Television has its own formulae which did very well for several years and continues to do well, but because it lacks certain amount of personalisation and segmentation, it is always targeted at the lowest common denominator. Digital gave us the option to personalise and segment, it allowed us to target to the different taste clusters and different kind of content to be created and purposed for that target group. That gave opportunities to a lot of people waiting to tell great stories.
You have announced that ZEE5 will release 72 titles by April 2020. How do you plan to market so many shows as there are only certain number of available billboards?
You cannot market everything and we do not market everything. What happens is that you market a lot and then some of it gets discovered on the platform which - on its own - has a vast reach. Our experience is that you do stuff socially, digitally and then on the platform itself. For the marquee ones you go out and market.
How do you decide on what is marquee?
By the investment, cast and crew. But it is also about the stuff that you think has the largest and the widest appeal.
In terms of content consumption, what is the viewership share of catch-up TV content?
When it comes to the premium subscribers, catch-up TV content is not that high. But on the free side, the consumption of television content is very high and that is because catch TV content is what the free consumers consume.
You want to increase your subscriber base by 30X in the next two years. How do you intend to do that? Is your SVOD subscriber a new content consumer or are you looking to grab a pie out of the TV viewer base?
The subscribers will come from both B2B and B2C and through our ability to purpose the content and its volume. They will also come through partnerships with telcos, partnerships with other services, partners in the OEM space.
There is a fair amount of overlap between people who consume television through cable or DTH and SVOD on OTT platforms. Also, the SVOD consumer is slightly more discerning, slightly more variety seeking, more diverse and has a different taste. The SVOD consumer is also the one who is looking for the new and is an early adopter too.
Is there a particular indication of what works on SVOD? There is a criticism that SVOD platforms are banking on bold and adult-edgy content to rake in subscribers...
It is too early to define and make it a cookie-cutter approach like TV is becoming equal to daily soaps. I don't think we want to do that to the premium original content. You need to explore genres, stories, ideas, characters, real-life ideas and keep innovating otherwise we will start making daily soaps very soon.

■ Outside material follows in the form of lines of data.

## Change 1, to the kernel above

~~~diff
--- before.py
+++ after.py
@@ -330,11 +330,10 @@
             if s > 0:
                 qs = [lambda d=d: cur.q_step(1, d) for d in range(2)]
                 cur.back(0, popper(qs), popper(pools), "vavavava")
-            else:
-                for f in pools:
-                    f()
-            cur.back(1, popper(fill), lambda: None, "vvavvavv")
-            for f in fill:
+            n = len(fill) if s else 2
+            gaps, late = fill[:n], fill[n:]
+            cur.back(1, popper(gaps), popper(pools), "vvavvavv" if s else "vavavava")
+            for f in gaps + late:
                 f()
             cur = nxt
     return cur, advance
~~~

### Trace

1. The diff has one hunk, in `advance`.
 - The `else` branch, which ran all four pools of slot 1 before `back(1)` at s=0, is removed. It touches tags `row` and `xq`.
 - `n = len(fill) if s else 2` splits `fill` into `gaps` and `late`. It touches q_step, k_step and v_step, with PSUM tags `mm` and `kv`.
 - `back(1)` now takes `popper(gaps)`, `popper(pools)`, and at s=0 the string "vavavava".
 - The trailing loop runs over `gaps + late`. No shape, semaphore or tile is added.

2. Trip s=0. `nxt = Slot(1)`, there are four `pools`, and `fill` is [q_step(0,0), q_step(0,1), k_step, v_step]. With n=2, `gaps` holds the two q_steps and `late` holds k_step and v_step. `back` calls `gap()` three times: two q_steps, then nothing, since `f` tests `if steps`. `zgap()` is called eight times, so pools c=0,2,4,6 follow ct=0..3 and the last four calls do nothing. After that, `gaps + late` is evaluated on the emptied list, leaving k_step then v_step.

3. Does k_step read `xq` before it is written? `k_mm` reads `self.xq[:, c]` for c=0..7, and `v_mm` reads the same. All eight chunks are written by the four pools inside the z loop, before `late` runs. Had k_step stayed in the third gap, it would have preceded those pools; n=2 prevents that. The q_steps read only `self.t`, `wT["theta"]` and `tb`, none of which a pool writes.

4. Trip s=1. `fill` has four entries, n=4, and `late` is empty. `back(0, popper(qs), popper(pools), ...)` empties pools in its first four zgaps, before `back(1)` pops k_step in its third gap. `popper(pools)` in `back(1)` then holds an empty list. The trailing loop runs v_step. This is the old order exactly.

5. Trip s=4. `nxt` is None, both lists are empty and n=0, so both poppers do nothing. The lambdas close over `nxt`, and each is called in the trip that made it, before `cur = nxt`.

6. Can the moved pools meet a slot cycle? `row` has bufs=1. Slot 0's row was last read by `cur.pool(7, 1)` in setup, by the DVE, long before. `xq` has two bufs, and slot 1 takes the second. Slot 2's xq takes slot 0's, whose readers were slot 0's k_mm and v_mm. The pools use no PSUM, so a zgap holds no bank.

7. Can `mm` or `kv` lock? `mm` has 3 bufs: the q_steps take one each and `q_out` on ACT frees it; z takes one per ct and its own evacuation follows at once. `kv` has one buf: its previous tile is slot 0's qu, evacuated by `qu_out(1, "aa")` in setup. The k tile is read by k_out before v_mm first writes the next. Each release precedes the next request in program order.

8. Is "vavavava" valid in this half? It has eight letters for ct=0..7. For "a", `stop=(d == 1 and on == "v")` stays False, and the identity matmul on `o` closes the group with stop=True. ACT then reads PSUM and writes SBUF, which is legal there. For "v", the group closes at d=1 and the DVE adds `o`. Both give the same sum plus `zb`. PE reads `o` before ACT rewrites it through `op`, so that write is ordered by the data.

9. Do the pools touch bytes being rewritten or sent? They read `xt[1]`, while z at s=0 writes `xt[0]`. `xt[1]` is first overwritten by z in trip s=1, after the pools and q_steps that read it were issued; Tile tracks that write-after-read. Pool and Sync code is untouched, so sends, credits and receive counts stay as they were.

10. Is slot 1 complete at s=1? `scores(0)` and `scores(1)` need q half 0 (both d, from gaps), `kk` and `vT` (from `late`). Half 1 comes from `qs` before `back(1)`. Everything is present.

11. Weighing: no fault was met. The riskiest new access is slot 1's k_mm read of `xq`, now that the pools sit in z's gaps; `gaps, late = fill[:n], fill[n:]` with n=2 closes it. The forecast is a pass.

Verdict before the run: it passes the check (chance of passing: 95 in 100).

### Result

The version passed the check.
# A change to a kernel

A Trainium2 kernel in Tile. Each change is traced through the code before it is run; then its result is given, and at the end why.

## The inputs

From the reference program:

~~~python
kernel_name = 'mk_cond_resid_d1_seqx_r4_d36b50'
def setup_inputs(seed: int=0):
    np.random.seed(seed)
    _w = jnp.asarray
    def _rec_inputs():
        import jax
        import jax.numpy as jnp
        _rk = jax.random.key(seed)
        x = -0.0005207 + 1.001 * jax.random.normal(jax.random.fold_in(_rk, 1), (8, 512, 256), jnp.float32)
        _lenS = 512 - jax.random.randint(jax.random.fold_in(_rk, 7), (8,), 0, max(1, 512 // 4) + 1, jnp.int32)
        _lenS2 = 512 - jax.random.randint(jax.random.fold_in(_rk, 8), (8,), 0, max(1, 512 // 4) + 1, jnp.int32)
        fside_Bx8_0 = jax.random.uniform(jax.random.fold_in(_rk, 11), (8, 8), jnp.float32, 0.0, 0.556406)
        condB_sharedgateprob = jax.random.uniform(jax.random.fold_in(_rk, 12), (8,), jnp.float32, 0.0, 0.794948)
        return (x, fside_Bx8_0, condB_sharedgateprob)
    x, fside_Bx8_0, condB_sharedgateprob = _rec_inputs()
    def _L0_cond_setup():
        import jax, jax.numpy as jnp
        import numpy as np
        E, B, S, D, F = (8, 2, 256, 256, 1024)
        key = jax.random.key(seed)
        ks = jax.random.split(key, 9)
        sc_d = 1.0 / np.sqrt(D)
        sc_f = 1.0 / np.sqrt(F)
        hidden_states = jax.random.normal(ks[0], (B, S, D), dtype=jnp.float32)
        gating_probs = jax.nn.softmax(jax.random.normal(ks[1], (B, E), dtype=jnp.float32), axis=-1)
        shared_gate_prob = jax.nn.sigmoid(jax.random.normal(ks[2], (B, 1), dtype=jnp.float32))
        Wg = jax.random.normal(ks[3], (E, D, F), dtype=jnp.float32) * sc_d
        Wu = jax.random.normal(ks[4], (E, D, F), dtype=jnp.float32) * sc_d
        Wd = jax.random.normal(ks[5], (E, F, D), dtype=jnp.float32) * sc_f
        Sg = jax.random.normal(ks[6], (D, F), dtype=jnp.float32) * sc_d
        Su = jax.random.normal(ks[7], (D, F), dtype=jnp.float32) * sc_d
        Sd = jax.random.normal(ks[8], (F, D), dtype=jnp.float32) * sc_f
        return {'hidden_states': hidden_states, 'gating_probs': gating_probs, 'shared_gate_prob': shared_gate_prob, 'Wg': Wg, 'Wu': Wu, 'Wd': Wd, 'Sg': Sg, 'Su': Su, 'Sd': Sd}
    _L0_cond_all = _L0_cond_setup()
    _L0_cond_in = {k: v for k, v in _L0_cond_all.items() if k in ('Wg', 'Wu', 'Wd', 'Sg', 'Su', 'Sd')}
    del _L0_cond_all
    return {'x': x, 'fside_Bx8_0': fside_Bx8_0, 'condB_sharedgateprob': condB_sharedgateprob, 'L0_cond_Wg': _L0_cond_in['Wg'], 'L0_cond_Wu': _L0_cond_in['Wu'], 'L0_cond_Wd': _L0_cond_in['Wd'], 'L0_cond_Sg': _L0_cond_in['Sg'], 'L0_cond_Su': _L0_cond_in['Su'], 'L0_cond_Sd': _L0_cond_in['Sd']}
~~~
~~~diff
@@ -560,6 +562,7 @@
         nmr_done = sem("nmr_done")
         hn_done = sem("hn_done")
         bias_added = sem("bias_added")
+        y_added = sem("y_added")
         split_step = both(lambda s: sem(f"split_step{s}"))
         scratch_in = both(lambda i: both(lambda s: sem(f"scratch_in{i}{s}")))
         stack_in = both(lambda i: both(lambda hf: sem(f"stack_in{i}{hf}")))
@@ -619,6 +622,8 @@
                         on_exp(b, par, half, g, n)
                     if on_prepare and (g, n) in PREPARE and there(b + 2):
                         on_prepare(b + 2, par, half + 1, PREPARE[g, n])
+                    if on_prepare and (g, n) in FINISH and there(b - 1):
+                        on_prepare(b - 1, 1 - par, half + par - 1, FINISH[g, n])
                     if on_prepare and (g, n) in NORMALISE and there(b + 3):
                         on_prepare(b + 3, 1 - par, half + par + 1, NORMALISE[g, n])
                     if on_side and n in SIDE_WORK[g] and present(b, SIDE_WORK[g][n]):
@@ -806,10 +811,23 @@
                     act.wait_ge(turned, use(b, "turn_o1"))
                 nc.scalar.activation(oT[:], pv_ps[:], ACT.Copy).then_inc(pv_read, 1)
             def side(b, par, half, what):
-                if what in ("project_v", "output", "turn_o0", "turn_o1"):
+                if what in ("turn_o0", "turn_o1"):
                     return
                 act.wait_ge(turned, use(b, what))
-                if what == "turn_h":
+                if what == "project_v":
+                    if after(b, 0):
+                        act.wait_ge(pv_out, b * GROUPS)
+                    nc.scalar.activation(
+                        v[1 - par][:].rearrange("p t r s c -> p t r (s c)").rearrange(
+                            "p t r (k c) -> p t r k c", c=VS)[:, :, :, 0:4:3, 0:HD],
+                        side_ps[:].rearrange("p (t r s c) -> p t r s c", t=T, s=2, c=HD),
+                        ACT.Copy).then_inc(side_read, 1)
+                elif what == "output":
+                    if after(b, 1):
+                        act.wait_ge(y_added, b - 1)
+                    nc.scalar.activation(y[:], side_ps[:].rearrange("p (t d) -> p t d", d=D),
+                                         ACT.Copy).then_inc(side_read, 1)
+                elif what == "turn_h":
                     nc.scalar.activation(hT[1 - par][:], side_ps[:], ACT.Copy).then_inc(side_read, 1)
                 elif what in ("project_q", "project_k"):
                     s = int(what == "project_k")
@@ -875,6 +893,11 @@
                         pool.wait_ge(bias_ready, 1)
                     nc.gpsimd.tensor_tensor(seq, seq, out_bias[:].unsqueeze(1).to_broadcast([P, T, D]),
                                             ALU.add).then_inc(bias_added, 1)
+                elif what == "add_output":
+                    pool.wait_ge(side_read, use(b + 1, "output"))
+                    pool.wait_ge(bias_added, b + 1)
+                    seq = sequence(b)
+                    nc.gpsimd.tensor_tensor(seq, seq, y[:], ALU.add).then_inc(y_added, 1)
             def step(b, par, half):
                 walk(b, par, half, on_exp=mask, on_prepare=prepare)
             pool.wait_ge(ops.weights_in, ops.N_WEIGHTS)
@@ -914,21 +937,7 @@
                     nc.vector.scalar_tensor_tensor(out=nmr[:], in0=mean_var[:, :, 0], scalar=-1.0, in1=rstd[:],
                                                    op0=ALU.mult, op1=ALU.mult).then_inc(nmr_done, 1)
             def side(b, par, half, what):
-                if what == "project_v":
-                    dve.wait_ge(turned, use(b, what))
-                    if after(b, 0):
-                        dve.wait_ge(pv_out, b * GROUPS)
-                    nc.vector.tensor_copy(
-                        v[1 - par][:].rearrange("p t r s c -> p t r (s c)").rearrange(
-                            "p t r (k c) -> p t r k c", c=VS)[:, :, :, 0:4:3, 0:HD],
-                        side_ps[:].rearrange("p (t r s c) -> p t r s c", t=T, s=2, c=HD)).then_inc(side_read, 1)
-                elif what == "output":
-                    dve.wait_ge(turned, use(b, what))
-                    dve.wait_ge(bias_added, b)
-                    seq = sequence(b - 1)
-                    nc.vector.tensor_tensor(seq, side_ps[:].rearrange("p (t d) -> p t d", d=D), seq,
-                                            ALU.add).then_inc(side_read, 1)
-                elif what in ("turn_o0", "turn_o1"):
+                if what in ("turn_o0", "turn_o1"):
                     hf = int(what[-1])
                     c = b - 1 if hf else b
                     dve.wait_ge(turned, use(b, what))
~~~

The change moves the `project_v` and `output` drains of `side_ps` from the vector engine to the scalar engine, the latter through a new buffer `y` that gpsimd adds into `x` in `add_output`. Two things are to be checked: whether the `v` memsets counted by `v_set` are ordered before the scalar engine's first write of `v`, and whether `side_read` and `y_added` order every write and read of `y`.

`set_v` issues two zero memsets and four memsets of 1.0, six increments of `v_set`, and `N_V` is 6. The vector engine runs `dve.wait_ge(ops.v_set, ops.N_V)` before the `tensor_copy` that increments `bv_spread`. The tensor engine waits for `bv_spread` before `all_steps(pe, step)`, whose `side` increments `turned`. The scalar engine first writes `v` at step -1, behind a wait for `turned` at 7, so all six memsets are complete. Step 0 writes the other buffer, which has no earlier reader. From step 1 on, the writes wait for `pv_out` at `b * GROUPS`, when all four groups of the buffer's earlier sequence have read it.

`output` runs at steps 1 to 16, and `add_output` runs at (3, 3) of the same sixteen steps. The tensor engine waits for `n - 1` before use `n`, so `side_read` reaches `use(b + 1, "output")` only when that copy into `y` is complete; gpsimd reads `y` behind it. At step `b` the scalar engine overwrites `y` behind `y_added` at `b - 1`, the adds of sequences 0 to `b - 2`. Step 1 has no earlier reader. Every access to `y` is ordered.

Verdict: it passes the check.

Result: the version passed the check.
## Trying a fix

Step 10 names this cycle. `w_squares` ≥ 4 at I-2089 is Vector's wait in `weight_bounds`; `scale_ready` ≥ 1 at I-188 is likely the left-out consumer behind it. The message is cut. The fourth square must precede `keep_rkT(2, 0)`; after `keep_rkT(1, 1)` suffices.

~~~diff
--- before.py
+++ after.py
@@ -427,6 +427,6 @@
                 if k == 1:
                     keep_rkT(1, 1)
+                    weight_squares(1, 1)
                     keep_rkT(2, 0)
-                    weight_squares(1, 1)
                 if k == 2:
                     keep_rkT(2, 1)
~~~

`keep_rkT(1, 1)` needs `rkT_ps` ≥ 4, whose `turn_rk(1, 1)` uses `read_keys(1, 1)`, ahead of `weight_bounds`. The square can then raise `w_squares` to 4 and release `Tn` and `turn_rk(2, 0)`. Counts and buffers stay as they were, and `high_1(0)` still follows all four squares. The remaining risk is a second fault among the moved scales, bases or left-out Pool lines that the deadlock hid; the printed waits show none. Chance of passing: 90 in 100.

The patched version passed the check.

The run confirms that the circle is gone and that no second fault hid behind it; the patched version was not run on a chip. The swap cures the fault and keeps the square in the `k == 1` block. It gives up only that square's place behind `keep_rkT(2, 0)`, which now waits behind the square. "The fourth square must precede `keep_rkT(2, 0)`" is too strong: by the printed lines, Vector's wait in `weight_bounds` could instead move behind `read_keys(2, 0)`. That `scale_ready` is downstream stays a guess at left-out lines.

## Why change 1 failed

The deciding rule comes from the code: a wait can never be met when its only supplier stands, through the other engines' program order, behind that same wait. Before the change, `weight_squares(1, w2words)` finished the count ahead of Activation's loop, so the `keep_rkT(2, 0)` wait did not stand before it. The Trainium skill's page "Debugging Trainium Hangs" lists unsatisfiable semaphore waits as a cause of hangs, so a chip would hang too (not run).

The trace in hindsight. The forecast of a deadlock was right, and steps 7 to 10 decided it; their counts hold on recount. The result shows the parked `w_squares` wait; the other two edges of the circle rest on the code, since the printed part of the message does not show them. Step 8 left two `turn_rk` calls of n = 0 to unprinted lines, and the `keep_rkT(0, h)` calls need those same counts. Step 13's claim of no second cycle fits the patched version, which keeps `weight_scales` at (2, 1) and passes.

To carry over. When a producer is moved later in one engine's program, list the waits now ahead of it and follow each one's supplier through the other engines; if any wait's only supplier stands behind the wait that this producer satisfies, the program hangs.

Digital, since it is a personal medium gives, gives us the opportunity to do programming which is a little bold by nature. Having said so we have never done something that doesn't need to be done. In case there is a show which we felt is not suitable for family viewing, we mention it clearly with slates.
The shows you have announced include Bollywood celebrities as well acclaimed directors and big sets. With the number of subscribers that you have, how do those huge investments make economic sense?
These shows make economic sense because we need to remember that these have very deep lifetime value. And there is a newness each time. There are people who started watching House of Cards from Season One, but when the series was in its fifth season, it was brand new for them. Even today Karenjit Kaur happens to be my No.1 show on ZEE5 because many new subscribers who buy the subscription pack, watch the show which was launched nine months ago.
What do you think your biggest challenge is at this stage?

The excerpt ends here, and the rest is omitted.